[Records drawn from a dataset]

= Beginning of Section =

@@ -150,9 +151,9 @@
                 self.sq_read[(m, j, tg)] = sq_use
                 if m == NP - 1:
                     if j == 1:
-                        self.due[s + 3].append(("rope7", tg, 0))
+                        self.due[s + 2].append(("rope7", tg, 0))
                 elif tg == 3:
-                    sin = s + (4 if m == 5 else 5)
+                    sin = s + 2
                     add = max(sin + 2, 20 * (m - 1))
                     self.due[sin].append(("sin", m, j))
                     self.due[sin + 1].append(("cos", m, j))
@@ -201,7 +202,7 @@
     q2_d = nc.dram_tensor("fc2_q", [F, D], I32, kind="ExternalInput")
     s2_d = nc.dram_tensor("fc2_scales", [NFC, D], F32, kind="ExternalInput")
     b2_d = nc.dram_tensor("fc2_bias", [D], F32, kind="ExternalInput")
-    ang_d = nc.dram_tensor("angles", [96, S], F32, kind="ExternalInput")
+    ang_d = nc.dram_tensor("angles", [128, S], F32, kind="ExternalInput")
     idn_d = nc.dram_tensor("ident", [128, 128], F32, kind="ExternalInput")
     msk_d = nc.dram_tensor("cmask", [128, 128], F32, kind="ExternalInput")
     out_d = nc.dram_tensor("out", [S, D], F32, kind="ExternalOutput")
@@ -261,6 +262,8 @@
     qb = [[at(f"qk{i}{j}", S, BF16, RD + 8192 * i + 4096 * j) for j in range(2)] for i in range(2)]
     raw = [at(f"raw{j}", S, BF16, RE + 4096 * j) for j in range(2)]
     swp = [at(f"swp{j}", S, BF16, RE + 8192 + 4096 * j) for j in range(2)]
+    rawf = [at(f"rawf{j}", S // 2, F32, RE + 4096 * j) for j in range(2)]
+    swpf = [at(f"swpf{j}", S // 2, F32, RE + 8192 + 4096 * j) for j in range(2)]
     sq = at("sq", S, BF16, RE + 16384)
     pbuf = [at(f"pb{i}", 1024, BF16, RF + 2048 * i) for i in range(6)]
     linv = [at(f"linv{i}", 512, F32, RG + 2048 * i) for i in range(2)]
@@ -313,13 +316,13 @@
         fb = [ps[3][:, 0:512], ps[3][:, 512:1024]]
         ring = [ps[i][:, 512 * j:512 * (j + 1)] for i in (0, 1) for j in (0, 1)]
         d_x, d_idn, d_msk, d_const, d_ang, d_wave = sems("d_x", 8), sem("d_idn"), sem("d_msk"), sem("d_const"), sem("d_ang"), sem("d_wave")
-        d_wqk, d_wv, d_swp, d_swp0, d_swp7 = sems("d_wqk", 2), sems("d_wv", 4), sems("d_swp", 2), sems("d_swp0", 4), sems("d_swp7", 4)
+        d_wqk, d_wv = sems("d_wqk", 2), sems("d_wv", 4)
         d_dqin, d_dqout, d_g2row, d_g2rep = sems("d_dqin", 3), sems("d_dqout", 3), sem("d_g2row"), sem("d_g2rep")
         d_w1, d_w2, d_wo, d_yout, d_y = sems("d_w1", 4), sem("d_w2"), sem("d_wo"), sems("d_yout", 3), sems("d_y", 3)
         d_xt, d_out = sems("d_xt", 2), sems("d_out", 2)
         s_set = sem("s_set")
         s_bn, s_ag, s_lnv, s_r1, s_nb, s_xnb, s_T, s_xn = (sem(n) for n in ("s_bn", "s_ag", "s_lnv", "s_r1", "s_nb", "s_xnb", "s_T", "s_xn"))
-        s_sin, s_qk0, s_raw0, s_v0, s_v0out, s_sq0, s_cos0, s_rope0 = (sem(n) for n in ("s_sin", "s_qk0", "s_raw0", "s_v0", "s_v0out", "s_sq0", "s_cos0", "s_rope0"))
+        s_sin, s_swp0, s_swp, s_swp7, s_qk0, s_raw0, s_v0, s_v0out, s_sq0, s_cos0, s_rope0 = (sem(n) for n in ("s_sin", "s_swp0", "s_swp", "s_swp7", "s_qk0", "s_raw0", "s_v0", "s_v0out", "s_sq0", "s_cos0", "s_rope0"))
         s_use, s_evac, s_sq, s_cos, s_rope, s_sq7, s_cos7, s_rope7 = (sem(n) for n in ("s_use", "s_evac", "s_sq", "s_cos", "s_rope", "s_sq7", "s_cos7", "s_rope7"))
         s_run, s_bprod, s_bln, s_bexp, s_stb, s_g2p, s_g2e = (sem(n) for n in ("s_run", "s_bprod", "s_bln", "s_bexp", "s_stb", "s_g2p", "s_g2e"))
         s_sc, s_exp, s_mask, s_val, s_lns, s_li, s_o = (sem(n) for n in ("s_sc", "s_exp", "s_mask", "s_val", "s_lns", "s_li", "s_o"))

= End of Section =

The lines from the one holding "s_use, s_evac, s_sq, s_cos, s_rope, s_sq7, s_cos7, s_rope7" to the last line of the entries, both included: retype them exactly and give nothing else.

**Task solution**
         s_use, s_evac, s_sq, s_cos, s_rope, s_sq7, s_cos7, s_rope7 = (sem(n) for n in ("s_use", "s_evac", "s_sq", "s_cos", "s_rope", "s_sq7", "s_cos7", "s_rope7"))
         s_run, s_bprod, s_bln, s_bexp, s_stb, s_g2p, s_g2e = (sem(n) for n in ("s_run", "s_bprod", "s_bln", "s_bexp", "s_stb", "s_g2p", "s_g2e"))
         s_sc, s_exp, s_mask, s_val, s_lns, s_li, s_o = (sem(n) for n in ("s_sc", "s_exp", "s_mask", "s_val", "s_lns", "s_li", "s_o"))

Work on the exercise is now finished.